- Country: Turkey
- Branch: Turkish Army
- Type: Infantry
- Role: Greek border monitoring
- Size: Unknown
- Garrison/HQ: Keşan, Edirne Province

Commanders
- Current commander: Brigadier Gen. Hasan Demir

= 4th Mechanised Infantry Brigade (Turkey) =

Brigade of the Turkish Army based in Keşan, Edirne Province

The 4th Mechanised Infantry Brigade (4. Mekanize Piyade Tugayı) is a brigade of the Turkish Army based in the Marmara region at the town of Keşan in Edirne Province. It is part of the Army's 2nd Corps based at Gelibolu in Çanakkale Province, in the General Fevzi Mengüç Barracks, and is in charge of monitoring the Greek border.

== History ==
During the War of Independence the division fought in the Battle of the Sakarya.

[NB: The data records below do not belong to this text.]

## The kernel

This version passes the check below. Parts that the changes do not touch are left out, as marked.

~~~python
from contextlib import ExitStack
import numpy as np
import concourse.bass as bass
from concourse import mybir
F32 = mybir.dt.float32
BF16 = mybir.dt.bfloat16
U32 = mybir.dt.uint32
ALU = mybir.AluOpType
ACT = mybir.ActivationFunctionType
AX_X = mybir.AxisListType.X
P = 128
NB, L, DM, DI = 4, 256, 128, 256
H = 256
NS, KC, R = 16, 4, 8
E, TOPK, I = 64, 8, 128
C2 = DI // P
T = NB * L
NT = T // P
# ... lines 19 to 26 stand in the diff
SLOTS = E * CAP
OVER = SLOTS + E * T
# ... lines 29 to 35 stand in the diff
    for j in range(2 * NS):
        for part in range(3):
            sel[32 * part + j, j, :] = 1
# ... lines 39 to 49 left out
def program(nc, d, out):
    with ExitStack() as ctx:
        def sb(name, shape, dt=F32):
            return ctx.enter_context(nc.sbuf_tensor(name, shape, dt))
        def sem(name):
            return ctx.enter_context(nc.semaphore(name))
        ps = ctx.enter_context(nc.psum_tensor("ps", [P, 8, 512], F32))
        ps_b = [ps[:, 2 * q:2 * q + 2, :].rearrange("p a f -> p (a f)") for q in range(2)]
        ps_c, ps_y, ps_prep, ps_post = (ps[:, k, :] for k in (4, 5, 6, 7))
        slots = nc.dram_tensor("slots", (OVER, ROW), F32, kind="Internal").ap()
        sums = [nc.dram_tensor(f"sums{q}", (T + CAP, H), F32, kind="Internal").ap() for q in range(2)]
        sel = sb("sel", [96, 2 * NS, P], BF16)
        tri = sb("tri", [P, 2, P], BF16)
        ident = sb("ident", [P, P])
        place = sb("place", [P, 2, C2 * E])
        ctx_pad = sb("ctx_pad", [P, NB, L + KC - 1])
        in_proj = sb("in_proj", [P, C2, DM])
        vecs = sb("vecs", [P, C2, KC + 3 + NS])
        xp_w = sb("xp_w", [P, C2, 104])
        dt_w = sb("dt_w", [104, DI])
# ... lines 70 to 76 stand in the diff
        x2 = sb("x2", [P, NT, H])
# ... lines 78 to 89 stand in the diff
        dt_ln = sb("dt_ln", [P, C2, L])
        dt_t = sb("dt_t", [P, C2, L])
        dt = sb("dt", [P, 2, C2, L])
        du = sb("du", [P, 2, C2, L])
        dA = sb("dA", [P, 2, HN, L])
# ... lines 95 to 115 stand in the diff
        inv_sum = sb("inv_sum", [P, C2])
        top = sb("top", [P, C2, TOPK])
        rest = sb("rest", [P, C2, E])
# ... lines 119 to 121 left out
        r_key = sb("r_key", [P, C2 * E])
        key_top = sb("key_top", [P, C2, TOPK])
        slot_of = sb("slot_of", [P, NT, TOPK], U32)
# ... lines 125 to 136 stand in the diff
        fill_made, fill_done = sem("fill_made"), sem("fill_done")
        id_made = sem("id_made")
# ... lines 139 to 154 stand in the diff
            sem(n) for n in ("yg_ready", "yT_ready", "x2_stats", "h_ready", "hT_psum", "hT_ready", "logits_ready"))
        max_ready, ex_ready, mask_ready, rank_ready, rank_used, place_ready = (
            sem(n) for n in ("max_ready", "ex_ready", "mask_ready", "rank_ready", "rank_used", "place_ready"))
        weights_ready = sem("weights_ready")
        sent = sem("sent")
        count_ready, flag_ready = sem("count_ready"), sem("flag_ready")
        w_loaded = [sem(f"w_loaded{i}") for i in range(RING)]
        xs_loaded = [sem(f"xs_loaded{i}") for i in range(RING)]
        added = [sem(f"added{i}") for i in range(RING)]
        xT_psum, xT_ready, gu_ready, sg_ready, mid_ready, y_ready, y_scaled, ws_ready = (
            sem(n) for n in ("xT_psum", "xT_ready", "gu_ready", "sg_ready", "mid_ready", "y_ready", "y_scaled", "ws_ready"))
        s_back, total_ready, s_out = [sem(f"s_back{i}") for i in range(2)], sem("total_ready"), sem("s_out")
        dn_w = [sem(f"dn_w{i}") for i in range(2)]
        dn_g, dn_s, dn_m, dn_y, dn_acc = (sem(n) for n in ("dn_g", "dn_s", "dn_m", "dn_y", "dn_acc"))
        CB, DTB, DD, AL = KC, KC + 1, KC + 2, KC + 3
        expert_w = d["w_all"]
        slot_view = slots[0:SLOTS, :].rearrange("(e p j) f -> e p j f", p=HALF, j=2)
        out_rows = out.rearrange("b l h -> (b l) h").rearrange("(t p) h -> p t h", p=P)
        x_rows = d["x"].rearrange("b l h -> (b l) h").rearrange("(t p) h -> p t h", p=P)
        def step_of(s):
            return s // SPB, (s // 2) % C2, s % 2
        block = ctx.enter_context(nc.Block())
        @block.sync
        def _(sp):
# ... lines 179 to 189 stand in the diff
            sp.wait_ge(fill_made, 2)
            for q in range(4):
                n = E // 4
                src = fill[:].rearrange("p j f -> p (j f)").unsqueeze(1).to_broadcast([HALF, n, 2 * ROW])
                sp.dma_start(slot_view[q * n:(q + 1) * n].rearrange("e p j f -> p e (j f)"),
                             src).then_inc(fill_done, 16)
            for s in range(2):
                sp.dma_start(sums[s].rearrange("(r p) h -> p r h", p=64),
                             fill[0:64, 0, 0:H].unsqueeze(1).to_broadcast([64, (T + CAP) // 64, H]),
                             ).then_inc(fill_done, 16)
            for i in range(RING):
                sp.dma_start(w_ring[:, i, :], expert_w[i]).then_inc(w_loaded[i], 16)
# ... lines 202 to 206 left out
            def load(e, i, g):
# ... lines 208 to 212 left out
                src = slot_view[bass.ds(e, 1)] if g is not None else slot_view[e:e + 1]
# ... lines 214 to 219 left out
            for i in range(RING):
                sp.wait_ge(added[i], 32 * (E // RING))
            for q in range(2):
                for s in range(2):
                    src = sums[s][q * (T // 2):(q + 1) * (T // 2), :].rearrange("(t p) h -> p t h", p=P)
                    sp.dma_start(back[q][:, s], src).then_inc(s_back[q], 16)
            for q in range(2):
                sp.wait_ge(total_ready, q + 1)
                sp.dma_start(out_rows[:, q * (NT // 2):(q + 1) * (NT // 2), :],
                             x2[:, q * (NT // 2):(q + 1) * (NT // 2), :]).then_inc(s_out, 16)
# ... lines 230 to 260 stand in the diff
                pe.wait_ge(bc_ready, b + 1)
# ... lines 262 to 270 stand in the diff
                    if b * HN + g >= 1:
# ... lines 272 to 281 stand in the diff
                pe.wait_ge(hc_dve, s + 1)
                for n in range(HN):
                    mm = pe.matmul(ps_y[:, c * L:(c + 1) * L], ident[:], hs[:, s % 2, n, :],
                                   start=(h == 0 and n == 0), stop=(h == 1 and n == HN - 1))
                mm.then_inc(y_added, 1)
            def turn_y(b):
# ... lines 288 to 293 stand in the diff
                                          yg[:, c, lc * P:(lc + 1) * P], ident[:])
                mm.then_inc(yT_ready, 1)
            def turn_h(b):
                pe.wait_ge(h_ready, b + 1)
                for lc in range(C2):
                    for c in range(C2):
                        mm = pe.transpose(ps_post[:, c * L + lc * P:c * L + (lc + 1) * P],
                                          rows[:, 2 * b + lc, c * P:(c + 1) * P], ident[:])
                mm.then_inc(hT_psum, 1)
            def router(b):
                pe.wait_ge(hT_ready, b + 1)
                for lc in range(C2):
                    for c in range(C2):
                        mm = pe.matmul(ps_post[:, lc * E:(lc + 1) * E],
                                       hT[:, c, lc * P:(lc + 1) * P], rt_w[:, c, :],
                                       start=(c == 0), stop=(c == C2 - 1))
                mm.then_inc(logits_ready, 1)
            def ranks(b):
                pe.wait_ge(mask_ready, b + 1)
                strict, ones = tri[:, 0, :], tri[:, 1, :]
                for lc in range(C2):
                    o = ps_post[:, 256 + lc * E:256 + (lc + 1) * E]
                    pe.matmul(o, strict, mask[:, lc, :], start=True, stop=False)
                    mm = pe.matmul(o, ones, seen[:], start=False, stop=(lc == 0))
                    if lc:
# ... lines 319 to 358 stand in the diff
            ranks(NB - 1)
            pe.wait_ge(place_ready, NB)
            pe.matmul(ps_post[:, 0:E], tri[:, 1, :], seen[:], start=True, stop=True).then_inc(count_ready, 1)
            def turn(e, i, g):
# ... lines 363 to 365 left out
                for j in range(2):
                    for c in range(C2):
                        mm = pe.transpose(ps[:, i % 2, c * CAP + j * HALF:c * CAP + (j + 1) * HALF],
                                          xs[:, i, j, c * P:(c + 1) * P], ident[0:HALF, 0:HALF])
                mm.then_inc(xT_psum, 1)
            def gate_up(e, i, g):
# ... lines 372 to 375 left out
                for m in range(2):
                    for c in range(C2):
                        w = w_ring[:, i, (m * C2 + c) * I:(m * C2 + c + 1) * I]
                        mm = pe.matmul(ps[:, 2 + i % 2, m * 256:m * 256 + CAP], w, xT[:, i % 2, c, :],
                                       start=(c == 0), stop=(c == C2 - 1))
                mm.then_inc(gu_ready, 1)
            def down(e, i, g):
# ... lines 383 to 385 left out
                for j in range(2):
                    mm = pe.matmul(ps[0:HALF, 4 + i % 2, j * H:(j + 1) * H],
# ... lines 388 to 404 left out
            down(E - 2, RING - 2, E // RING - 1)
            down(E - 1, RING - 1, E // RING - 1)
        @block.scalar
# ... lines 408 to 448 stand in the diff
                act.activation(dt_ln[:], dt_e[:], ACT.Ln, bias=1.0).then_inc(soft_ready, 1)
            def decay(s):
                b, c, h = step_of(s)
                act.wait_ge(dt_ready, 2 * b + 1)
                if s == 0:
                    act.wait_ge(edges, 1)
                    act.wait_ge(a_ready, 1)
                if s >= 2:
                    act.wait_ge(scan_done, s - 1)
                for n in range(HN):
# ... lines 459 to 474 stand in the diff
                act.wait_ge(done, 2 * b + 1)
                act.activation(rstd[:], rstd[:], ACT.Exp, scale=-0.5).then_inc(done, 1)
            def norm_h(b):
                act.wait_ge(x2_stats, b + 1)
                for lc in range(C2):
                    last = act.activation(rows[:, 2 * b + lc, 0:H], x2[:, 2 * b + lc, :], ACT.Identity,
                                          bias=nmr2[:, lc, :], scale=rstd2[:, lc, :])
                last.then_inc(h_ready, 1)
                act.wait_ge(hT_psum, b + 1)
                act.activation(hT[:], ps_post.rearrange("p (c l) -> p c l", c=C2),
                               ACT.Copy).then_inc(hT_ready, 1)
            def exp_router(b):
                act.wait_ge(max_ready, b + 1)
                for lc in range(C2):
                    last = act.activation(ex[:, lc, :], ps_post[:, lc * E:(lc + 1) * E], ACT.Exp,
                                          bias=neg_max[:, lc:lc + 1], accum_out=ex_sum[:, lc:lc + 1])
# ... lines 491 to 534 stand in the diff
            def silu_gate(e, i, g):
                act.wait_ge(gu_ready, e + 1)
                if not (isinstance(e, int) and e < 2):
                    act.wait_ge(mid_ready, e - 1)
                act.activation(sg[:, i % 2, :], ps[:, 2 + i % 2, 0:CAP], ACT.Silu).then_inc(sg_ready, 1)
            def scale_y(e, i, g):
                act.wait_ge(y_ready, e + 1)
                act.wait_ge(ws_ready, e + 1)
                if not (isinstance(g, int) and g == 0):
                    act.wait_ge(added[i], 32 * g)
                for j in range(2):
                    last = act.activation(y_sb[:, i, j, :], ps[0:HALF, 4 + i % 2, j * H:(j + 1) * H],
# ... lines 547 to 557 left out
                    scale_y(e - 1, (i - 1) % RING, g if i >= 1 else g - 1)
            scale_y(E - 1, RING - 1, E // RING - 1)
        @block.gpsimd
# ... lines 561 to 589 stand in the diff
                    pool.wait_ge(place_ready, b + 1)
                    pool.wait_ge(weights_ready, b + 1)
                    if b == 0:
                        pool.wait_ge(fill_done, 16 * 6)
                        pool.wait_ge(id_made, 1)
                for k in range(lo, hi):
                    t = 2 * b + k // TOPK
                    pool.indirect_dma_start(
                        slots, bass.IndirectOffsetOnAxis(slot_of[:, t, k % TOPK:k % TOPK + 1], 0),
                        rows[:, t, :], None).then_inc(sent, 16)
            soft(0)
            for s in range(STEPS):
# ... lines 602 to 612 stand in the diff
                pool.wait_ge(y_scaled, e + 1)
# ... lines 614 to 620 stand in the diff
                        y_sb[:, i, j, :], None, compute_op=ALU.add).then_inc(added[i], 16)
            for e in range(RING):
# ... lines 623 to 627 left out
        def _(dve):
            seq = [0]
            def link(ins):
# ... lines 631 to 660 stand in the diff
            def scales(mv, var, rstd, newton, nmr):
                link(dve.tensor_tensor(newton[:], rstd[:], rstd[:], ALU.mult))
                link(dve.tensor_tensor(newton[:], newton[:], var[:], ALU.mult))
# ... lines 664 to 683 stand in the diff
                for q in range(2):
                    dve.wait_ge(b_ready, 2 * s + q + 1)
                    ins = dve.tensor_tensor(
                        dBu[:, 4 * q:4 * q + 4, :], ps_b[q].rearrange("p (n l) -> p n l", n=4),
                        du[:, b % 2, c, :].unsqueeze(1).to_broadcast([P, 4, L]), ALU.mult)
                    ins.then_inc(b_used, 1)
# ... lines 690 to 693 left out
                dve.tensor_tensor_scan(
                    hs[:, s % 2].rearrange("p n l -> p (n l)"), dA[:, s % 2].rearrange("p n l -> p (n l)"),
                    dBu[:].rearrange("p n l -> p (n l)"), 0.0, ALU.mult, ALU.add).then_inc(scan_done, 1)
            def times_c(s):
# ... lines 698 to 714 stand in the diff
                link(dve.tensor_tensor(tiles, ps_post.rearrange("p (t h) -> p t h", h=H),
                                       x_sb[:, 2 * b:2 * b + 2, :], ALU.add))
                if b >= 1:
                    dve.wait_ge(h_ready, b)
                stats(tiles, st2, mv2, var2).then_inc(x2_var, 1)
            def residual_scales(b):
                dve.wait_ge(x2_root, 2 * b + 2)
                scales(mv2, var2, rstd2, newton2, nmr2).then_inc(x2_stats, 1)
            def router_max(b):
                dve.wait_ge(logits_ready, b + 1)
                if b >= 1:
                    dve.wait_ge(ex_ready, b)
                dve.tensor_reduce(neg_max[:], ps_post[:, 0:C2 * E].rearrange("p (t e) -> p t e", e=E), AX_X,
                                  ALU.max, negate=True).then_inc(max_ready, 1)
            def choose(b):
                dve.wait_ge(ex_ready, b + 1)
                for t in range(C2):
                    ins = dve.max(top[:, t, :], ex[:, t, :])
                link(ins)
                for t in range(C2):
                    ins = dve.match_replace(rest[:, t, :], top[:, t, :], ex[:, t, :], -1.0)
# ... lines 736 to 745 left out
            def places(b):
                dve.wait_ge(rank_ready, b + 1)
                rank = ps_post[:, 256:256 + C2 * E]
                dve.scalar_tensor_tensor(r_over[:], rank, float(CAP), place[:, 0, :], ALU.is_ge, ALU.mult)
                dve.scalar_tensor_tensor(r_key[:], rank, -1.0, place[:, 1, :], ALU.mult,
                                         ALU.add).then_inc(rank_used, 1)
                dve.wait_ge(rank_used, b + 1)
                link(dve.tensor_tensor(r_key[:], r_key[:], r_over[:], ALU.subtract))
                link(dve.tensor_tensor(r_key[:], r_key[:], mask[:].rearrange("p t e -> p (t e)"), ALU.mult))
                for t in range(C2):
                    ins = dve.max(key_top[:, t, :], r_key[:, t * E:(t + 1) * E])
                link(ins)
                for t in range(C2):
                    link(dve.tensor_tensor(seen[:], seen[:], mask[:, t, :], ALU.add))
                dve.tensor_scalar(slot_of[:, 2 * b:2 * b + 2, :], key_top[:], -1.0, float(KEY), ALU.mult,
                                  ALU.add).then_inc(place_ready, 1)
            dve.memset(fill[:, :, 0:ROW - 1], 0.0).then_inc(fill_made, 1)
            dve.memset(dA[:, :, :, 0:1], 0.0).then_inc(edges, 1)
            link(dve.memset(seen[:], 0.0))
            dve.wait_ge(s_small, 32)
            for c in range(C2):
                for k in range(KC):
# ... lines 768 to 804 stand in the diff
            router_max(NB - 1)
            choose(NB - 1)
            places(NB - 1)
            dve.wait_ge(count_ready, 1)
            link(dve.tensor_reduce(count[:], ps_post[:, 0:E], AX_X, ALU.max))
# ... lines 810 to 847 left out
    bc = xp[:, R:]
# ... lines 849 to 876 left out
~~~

During World War II, the 4th Infantry Division was based in Gallipoli. It was listed as part of the 2nd Corps, First Army in 1941.

The division may have included the 40th, 42nd, and 58th Regiments (in which future political figure Alparslan Türkeş served during the war).

Nurettin Ersin served as the 4. Piyade Tümen Komutanı (4th Infantry Division Commander) from 1969 to 1970. He became the Commander of the Cyprus Turkish Peace Forces/XI Corps (1974) and ultimately the Commander of the Land Forces and Chief of the General Staff.

It still existed as a division in 1987-88. Since 1994, it has been transformed into a modern military formation as a mechanised infantry brigade.

From 2016 to 2020, servicemen of the 4th Mechanised Infantry Brigade, alongside the 54th Mechanised Infantry Brigade, Edirne Police Department and Gendarmerie General Command, detained over a thousand people convicted of being part of the Gülen movement, as well as PKK and MLKP members who tried to cross the Greek border. Its previous commander was Brig. Gen. Hasan Demir.